Supplied material START

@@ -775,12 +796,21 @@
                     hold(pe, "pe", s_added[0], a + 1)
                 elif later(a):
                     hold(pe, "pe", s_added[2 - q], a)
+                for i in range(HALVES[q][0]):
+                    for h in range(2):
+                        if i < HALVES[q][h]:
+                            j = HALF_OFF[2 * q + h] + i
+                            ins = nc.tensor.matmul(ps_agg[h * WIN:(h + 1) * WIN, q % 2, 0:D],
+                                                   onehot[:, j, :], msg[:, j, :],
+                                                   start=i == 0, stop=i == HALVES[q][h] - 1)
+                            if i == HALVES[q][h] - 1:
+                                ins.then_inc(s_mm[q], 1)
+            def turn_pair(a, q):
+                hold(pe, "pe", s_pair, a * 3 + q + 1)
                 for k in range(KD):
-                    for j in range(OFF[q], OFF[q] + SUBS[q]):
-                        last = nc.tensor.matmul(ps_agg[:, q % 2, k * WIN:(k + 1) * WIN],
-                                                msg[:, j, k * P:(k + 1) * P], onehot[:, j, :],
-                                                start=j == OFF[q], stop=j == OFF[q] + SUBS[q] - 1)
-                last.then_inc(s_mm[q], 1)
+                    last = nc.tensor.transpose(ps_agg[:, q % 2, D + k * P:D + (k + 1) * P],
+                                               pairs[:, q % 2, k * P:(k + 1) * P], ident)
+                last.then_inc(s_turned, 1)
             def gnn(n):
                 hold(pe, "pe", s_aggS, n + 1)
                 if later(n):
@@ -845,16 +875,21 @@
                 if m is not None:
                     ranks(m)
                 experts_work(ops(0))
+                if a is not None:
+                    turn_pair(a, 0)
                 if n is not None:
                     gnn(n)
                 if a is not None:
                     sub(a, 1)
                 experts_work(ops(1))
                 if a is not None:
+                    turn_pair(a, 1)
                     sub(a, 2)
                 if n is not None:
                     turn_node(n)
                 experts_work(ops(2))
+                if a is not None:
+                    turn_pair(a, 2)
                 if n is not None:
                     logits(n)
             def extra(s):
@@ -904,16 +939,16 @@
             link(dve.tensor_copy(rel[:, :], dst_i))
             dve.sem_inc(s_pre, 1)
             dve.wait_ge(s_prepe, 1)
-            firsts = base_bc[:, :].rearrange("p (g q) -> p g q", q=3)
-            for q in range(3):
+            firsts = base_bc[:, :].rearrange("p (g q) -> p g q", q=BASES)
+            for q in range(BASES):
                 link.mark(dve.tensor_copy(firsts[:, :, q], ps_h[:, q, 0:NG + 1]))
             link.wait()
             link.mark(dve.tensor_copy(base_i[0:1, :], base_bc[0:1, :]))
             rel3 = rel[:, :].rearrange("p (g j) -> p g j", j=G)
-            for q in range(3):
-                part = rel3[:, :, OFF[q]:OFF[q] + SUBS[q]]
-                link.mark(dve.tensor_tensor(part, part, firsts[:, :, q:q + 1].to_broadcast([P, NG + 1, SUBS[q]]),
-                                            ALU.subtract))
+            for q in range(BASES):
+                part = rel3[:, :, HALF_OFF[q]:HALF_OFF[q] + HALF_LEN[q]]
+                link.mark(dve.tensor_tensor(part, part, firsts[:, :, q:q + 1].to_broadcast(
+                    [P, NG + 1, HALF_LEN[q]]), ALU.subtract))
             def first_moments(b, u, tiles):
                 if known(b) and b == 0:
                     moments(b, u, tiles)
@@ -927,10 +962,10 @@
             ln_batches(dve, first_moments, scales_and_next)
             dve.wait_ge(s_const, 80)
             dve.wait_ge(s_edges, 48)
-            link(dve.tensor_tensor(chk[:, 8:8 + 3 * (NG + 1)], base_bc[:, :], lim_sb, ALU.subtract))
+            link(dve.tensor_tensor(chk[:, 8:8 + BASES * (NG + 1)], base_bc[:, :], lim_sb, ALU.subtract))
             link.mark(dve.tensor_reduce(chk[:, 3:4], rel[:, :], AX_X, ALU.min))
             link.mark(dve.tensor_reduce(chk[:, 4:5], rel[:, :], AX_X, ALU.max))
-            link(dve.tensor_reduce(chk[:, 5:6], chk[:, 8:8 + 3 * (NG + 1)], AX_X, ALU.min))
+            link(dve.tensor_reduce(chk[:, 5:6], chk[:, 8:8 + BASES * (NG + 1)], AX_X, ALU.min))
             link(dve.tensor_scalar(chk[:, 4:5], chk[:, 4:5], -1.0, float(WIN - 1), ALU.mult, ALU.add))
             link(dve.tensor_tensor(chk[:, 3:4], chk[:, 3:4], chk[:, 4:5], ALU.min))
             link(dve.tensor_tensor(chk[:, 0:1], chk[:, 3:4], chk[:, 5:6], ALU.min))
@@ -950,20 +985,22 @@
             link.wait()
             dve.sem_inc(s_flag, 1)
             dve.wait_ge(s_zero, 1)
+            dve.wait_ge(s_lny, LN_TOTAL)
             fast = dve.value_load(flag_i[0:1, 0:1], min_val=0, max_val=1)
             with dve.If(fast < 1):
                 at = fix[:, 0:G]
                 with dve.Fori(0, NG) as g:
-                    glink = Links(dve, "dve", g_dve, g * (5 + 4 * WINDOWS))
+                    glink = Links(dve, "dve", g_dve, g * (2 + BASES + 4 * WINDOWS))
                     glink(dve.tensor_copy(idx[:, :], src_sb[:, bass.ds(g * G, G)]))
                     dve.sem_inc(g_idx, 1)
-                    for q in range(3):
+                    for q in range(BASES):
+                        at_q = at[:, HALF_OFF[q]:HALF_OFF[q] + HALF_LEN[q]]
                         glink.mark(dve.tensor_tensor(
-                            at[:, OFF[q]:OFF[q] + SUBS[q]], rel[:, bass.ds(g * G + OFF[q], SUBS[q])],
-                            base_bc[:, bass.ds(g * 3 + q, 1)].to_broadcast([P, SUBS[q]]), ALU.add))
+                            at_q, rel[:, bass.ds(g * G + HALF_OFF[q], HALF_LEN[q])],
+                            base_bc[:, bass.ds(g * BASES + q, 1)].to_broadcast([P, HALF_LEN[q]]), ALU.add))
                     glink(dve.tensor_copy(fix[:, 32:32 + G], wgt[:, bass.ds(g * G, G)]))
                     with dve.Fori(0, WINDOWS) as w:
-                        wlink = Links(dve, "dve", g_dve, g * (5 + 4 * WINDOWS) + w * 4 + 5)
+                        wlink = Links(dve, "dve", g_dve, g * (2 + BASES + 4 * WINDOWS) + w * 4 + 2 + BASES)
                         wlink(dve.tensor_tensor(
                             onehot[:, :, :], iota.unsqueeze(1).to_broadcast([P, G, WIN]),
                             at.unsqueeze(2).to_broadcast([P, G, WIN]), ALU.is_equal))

Supplied material END

### Brief
Could you copy out every line in the material above that contains the string "subtract"?

### Answer space
-                                            ALU.subtract))
+                    [P, NG + 1, HALF_LEN[q]]), ALU.subtract))
-            link(dve.tensor_tensor(chk[:, 8:8 + 3 * (NG + 1)], base_bc[:, :], lim_sb, ALU.subtract))
+            link(dve.tensor_tensor(chk[:, 8:8 + BASES * (NG + 1)], base_bc[:, :], lim_sb, ALU.subtract))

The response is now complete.